What are causes of hemolysis?

By William Aird

Broad overview of anemia, showing causes of hemolytic anemia. TMA, thrombotic microangiopathy; MAHA, macroangiopathic hemolytic anemia; SCD, sickle cell disease; HS, hereditary spherocytosis; HE, hereditary elliptocytosis; PNH, paroxysmal nocturnal hemoglobinuria; PKD, pyruvate kinase deficiency.
First branchpoint in diagnostic algorithm is immune vs. non-immune hemolysis. Virtually all cases of immune-mediated hemolysis (whether alloimmune or autoimmune) will be associated with a positive direct antiglobulin test (DAT) (Coombs test).
If the DAT is negative, the differential diagnosis includes extracorpuscular and intracorpuscular non-immune conditions. Extracorpuscular causes are those in which the red cells are innocent bystanders, reacting to changes in their extracellular environment. Intracorpuscular causes are those that are inherent in the red cell itself.
Intracorpuscular causes of hemolysis involve three broad categories: defects in hemoglobin, membrane or enzymes. The hemoglobin ‘bucket’ includes thalassemia and sickle cell disease; membrane causes include hereditary spherocytosis, hereditary elliptocytosis and hereditary stomatocytosis, and paroxysmal nocturnal hemoglobinuria (PNH; the only acquired condition in the intracorpuscular category); and defects in enzymes causing hemolysis include G6PD and pyruvate kinase deficiencies.

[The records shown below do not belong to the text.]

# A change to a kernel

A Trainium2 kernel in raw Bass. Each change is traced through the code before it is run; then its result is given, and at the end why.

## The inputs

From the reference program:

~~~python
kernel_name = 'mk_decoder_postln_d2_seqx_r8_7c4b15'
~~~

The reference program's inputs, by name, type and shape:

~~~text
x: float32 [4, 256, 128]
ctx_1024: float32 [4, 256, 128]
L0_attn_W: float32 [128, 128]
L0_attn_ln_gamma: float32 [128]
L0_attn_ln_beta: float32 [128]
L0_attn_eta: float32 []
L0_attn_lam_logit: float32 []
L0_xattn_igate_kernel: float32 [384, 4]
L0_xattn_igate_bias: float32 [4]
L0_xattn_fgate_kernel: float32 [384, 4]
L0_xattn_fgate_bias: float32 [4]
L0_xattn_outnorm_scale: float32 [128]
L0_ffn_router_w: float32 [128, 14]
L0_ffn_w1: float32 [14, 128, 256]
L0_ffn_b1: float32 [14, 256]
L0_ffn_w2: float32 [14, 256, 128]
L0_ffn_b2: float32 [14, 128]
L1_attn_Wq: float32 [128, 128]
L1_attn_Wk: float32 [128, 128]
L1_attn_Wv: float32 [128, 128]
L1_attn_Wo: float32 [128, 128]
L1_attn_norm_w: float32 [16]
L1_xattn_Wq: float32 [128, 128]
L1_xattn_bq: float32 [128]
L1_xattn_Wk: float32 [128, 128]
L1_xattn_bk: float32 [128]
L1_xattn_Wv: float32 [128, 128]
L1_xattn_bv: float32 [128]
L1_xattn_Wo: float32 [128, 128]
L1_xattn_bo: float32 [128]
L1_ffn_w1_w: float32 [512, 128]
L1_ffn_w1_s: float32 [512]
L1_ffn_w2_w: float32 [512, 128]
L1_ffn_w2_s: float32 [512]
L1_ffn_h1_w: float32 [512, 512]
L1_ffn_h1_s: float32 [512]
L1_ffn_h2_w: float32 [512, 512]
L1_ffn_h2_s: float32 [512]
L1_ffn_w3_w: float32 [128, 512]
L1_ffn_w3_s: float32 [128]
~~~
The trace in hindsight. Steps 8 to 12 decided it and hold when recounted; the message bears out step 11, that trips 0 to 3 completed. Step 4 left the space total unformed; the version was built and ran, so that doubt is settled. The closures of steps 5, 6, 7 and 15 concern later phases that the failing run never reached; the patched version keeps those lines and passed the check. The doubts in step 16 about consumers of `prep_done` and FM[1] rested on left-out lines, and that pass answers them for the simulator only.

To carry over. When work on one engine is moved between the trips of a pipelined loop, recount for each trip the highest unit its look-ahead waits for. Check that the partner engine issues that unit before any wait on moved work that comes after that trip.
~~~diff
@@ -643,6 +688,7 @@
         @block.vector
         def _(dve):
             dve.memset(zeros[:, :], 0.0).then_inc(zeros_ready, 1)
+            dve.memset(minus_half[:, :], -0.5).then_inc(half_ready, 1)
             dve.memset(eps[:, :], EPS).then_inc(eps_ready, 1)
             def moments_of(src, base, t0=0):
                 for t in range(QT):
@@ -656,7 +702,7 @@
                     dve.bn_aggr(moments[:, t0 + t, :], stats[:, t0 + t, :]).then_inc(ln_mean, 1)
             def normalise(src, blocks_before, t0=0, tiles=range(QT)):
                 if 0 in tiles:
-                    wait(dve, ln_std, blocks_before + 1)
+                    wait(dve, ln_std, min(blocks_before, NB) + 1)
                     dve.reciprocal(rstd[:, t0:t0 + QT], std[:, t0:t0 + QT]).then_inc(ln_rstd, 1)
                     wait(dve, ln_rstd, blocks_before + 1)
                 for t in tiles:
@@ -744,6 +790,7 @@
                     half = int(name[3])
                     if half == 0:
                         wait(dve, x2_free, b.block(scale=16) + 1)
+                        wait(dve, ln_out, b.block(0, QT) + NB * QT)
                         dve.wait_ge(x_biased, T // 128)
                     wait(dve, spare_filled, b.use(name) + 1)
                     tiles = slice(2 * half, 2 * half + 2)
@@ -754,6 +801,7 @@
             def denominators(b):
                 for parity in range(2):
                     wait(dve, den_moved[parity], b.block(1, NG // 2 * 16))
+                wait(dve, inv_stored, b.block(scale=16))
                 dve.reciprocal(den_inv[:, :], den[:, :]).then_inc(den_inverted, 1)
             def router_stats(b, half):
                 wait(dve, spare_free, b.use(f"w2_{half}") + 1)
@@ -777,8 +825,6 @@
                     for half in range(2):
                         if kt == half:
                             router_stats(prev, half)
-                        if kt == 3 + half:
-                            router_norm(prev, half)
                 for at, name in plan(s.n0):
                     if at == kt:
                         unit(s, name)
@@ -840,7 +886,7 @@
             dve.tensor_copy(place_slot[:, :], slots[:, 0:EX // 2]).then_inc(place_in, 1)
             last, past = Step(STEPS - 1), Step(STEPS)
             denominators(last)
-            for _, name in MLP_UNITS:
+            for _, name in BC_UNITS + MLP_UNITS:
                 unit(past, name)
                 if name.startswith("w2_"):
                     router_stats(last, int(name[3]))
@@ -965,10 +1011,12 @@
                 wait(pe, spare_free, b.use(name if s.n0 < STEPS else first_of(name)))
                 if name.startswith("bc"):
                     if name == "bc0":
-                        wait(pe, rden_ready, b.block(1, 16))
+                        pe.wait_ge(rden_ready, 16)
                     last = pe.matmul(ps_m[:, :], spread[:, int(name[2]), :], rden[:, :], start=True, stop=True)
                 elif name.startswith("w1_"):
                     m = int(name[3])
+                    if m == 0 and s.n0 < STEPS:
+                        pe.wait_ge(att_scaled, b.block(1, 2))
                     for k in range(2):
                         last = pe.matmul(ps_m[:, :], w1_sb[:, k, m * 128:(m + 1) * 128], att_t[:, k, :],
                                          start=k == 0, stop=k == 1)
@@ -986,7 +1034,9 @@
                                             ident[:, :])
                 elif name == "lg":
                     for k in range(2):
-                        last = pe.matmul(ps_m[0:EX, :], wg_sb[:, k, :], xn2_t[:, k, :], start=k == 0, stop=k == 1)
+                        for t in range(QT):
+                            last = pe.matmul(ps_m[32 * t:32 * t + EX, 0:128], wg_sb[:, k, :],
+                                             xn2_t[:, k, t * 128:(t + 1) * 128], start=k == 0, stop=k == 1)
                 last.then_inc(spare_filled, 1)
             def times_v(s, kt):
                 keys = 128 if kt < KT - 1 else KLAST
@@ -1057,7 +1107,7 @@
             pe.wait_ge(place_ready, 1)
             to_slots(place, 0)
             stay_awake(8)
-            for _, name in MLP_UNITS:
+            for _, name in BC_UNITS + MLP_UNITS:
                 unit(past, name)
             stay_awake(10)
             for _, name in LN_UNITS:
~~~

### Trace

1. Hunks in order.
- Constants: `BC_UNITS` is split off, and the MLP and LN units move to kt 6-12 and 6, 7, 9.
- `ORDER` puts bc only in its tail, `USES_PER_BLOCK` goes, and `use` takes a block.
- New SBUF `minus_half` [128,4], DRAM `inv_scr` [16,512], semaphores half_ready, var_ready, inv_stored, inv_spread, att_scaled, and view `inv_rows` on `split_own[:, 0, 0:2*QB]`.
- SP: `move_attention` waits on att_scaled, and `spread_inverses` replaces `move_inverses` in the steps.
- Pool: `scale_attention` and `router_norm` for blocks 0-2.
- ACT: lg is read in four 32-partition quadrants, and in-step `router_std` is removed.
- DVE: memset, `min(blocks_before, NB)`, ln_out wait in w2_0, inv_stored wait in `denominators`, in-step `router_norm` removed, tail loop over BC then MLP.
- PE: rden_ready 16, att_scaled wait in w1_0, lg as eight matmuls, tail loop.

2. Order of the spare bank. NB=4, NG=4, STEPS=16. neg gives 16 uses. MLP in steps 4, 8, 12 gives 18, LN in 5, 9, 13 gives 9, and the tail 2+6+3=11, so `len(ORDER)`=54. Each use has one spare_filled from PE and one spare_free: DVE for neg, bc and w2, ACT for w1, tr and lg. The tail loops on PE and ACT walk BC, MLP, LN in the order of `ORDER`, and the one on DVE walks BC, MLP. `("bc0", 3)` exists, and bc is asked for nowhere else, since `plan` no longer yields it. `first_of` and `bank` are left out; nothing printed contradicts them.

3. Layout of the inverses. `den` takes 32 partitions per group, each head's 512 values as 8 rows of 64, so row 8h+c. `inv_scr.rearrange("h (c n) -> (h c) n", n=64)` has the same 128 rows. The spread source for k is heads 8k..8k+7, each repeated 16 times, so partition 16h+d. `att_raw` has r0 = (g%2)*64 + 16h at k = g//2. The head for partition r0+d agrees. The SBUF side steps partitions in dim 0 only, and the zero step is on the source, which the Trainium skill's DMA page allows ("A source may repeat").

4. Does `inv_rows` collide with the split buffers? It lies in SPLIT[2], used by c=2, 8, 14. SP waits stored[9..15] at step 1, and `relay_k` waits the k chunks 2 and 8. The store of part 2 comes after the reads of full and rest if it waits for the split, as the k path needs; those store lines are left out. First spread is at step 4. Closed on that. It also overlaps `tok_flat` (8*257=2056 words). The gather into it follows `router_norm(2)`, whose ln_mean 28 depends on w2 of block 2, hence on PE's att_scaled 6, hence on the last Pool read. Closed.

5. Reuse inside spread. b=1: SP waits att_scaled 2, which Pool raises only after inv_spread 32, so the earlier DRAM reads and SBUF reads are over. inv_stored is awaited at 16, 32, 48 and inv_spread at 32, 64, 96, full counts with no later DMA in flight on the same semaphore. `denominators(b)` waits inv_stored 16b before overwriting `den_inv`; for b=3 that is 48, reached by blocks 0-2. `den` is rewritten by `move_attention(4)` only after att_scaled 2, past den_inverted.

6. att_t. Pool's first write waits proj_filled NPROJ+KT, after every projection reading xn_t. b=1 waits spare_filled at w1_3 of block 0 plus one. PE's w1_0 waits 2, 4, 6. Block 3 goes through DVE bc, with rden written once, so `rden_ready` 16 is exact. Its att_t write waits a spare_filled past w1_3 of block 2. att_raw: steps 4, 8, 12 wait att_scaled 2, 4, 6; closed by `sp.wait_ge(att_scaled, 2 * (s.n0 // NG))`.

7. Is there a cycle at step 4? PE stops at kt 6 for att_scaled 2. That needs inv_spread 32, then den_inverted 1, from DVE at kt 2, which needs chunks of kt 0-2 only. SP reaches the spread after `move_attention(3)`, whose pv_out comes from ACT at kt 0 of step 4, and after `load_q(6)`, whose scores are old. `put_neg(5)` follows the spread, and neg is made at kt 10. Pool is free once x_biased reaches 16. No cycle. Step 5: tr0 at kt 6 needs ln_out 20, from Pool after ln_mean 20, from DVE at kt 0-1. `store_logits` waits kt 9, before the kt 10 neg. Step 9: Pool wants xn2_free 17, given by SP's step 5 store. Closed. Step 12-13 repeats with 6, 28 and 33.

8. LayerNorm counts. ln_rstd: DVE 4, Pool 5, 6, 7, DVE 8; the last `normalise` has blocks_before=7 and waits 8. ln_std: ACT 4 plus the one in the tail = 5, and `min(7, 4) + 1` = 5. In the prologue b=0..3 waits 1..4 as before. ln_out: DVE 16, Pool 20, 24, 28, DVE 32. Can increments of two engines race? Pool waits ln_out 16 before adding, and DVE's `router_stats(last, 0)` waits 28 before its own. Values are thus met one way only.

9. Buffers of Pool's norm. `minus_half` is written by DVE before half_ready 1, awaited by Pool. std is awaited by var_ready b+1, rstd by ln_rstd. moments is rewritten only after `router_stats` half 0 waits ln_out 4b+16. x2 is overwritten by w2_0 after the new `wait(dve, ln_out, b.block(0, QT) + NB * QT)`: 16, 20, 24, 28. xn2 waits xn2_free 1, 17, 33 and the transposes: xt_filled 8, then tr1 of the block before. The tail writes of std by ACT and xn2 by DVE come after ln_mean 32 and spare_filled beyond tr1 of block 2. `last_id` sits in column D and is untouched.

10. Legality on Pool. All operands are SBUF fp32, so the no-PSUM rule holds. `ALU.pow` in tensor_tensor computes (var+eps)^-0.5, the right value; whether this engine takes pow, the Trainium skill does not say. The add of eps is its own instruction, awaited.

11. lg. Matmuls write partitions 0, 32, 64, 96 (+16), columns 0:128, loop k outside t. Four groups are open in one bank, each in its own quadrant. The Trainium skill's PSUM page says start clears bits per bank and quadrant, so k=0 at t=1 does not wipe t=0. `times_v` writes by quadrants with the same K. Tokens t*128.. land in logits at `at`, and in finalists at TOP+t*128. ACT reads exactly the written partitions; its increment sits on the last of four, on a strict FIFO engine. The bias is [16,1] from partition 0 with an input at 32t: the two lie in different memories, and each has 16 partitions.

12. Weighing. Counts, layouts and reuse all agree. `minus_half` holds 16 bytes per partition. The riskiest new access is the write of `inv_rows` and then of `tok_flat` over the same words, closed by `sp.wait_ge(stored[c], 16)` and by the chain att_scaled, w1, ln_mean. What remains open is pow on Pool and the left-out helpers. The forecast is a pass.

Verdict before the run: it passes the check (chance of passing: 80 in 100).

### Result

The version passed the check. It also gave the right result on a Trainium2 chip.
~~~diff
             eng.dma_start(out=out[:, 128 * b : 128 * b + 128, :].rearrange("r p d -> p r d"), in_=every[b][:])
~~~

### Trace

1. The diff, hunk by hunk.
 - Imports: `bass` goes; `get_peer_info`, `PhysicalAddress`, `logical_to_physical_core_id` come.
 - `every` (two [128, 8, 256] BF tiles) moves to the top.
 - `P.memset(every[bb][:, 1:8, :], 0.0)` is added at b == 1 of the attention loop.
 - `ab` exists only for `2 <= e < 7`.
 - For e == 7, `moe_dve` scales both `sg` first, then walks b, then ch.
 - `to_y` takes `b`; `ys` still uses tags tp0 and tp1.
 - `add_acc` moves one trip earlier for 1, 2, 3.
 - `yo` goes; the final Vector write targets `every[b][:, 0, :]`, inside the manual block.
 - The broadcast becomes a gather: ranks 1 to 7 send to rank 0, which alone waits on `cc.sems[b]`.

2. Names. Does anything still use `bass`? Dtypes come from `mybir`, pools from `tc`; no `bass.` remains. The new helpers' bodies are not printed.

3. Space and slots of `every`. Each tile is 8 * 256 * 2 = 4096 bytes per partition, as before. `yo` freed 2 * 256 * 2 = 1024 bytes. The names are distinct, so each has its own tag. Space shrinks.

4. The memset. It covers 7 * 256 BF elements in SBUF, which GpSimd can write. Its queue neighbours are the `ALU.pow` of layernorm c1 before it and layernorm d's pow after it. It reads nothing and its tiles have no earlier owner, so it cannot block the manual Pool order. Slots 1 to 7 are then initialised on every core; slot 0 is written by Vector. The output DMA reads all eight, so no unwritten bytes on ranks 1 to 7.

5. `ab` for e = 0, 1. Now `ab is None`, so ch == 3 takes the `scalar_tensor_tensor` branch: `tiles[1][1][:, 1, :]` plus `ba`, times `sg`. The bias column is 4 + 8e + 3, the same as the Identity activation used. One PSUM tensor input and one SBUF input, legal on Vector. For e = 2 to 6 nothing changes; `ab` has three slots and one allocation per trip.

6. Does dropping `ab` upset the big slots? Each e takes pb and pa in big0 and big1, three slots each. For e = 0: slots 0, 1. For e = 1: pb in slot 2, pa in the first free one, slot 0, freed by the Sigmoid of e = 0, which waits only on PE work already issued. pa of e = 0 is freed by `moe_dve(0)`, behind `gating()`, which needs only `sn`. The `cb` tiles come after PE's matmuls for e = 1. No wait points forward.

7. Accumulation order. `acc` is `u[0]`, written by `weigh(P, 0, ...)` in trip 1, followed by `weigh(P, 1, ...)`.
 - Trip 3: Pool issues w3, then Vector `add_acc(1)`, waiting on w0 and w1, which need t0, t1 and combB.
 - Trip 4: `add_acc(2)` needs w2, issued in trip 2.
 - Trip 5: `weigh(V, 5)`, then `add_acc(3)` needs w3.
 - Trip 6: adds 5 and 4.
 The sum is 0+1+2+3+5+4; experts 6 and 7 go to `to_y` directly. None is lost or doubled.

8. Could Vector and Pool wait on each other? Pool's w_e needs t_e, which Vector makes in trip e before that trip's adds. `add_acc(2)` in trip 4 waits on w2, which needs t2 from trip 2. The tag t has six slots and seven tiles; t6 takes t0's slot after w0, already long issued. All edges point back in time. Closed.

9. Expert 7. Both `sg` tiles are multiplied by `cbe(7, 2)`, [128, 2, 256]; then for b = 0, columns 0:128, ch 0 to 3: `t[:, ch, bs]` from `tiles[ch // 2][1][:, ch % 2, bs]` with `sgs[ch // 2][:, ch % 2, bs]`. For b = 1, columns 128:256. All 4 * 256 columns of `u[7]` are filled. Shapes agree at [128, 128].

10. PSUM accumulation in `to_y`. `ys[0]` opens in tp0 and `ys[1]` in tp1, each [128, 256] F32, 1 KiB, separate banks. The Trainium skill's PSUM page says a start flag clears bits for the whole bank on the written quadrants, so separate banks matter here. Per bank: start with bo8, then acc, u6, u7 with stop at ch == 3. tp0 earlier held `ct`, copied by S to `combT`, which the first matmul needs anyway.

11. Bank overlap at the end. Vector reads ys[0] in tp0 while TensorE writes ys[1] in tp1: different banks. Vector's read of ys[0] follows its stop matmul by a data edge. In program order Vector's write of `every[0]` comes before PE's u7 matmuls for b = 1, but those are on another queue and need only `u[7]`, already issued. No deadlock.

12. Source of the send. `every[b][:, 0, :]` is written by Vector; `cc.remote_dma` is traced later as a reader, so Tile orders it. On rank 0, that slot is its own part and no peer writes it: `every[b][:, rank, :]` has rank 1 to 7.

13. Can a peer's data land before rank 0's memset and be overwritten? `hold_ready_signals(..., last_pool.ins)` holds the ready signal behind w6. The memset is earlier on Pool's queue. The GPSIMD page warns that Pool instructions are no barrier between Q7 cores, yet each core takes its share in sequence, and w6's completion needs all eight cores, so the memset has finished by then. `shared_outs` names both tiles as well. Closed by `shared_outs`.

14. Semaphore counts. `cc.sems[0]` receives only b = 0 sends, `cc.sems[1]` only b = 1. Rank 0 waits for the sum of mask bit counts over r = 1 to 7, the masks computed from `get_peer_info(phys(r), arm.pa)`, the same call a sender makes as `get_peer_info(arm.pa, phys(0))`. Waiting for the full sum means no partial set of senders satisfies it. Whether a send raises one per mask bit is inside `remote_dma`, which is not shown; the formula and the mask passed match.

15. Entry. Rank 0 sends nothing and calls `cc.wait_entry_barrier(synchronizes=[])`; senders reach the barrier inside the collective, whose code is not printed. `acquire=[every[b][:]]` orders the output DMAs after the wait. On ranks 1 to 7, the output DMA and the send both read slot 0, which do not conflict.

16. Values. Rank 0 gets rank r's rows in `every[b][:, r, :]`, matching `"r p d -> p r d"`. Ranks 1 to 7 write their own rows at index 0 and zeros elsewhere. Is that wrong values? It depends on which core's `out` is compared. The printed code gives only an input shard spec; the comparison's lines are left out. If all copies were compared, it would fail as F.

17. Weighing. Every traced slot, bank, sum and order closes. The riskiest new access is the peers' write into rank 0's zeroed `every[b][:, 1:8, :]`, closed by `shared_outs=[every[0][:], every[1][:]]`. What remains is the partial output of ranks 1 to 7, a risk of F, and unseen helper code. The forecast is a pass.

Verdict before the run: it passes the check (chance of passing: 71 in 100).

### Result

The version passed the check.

On the extracorpuscular side are conditions associated with thrombotic microangiopathy, including primary and secondary thrombotic thrombocytopenia purpura (TTP) and hemolytic uremic syndrome (HUS), and disseminated intravascular coagulation (DIC); and a series of non-TMA causes (“other”) including burns/thermal injury, microangiopathic hemolytic anemia from prosthetic valves or foot strike anemia, Clostridial sepsis, Wilson’s disease and spur cell anemia.